Is there a difference between the demographic composition of certain zones in our service area vs. the demographic makeup of the travelers traveling to, from, or through those zones?

StreetLight Analyses

Using the StreetLight platform, one can perform Zone Activity analyses to get the volume of trips that start in, end in, or pass through specified zones of interest. With the Home Work Location Add-On, StreetLight also offers the home location of the people making these trips. With this additional data, we can abstract the actual block groups travelers live in which give us more accurate estimates of their demographics. To evaluate our research question, we set up analyses to investigate the ‘All Vehicle’ trips from 2021 made to, from, and through block groups in the MBTA service area. Looking at all vehicle trips allowed us to capture riders’ actual travel patterns, not just how they can travel on our system.

Resident-made Trips

Conducting our analyses gave us a table with the volume of trips made to, from, and through each block group for three categories of travelers: Residents, Workers, and Visitors. This data allowed us to first investigate what percentage of trips in each block group were made by residents. Doing this first was important because if block groups had high resident-made trips, there would be little demographic difference between riders and residents to examine and the aforementioned use of census data would be unproblematic.
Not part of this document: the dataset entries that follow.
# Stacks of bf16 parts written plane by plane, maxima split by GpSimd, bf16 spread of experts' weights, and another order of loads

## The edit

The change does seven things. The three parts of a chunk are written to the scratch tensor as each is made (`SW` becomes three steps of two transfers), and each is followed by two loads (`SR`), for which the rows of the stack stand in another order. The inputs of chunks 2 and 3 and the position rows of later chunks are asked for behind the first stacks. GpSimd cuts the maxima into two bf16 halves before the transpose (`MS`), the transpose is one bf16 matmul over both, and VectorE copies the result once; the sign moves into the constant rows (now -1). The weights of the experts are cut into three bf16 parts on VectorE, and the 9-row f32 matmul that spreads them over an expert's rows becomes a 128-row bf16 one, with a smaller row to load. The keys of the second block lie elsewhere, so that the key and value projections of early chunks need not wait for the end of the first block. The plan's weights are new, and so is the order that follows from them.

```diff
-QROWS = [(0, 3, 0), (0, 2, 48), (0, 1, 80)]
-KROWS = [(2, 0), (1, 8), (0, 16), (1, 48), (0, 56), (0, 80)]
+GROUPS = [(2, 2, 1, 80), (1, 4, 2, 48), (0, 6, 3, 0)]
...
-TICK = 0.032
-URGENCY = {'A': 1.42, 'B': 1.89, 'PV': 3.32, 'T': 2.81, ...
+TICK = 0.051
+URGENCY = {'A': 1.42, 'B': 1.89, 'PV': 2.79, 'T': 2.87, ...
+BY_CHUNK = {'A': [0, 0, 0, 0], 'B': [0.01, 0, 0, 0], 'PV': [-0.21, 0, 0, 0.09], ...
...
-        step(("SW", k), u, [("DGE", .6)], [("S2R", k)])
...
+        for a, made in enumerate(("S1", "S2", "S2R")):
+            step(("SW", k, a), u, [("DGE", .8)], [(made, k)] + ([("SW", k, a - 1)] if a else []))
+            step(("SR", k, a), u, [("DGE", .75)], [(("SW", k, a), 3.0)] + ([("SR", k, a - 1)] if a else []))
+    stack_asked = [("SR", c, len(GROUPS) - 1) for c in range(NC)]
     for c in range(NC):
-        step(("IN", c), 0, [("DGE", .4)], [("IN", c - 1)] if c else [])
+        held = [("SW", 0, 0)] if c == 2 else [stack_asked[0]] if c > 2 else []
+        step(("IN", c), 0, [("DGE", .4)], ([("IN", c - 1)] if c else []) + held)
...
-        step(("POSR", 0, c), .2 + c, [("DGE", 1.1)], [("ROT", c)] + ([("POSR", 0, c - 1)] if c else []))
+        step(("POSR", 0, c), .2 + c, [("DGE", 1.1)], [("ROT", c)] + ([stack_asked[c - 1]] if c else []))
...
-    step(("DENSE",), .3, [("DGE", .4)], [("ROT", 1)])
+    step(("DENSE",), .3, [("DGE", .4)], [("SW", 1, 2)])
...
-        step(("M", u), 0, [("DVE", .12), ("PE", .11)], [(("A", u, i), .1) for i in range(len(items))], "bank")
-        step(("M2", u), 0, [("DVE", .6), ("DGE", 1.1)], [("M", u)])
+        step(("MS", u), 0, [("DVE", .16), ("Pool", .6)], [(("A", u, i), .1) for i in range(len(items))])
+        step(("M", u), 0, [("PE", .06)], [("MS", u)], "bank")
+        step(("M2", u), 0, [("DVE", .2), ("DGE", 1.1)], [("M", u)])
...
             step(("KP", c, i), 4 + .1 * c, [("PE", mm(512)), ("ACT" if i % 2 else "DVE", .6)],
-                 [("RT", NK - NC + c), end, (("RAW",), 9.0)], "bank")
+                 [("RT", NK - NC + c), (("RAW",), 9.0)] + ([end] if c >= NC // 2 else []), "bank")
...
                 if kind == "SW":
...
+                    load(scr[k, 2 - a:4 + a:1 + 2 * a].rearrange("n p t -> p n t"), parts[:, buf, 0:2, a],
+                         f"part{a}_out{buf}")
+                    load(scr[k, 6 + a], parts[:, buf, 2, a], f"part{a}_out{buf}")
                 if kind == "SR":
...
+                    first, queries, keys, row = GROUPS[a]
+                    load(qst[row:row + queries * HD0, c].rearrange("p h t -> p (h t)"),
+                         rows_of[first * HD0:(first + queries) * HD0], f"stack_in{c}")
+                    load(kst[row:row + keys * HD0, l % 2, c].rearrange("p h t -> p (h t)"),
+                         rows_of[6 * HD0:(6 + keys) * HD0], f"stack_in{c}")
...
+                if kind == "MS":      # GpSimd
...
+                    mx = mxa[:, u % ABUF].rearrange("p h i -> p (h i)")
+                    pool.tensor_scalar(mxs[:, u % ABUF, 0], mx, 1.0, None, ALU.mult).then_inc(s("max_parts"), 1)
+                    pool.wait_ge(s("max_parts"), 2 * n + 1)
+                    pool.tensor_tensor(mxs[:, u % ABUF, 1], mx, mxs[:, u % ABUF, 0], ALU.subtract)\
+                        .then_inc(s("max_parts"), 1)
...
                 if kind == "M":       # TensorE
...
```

Four bar graphs showing the percent of resident-made trips for starting, ending, passing through, and the average of these three with percent resident made trips on x-axis and number of zones on y-axis. Start graph is a curve slightly skewed to right and centered around about 35%, End graph is more skewed to right and centered around about 40%, pass through is extremely skewed to left and centered around about 5%, and the average is slightly skewed left and centered around about 25%.

The graphic to the left shows the distributions of the resident-made trip percentages for trips starting, ending, or passing through each service area block group.

For trips starting and ending in each zone (shown in the top two graphs), the block groups had an average of 35% resident-made trips. However, if you look at the third graph, which captures the trips that pass through each zone, the block groups had a much lower resident-made trip average of 5%. This explains why if you look at the bottom-most graph, which shows the average among all trip types you can see the distribution skews lower, averaging closer to 24% resident-made trips for each block group. 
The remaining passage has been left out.